Several innovative disease-modifying treatments (DMTs) for relapsing-remitting multiple sclerosis have been licensed recently or are in late-stage development. The molecular targets of several of these DMTs are well defined. All affect at least 1 of 4 properties, namely (1) trafficking, (2) survival, (3) function, or (4) proliferation. In contrast to β-interferons and glatiramer acetate, the first-generation DMTs, several newer therapies are imbued with safety issues, which may be attributed to their structure or metabolism. In addition to efficacy, understanding the relationship between the mechanism of action of the DMTs and their safety profile is pertinent for decision making and patient care.

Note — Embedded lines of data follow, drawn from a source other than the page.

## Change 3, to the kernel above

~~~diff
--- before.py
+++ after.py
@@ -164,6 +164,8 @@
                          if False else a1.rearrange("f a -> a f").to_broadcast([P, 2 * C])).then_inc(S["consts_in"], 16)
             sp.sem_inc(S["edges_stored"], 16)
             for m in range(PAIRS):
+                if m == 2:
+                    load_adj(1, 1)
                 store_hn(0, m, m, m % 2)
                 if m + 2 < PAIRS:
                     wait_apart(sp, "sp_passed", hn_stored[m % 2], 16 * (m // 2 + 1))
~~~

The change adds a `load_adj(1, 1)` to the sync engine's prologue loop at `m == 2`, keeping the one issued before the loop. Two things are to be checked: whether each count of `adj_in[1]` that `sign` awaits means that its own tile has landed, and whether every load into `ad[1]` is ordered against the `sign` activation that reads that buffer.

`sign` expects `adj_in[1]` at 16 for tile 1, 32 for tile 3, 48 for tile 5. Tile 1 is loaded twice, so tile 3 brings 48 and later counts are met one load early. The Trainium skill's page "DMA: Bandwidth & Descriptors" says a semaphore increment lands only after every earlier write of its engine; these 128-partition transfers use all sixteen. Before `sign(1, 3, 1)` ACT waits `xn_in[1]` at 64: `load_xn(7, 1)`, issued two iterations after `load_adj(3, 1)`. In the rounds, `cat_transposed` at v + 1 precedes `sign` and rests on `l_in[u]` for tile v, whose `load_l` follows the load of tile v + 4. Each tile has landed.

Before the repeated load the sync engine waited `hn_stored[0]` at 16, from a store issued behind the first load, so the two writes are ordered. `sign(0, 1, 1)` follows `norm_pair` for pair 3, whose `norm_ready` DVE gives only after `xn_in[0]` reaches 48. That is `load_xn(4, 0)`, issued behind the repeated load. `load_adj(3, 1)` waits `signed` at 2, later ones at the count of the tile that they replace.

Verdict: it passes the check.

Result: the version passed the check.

In this article, we focus primarily on the safety of DMTs in the context of understanding their pharmacological characteristics, including molecular targets, mechanism of action, chemical structure, and metabolism. While understanding mechanisms underlying DMT toxicities is incomplete, it is important to further develop this knowledge to minimize risk to patients and to ensure future therapies have the most advantageous benefit-risk profiles. Recognizing the individual classes of DMTs described here may be valuable when considering use of such agents sequentially or possibly in combination.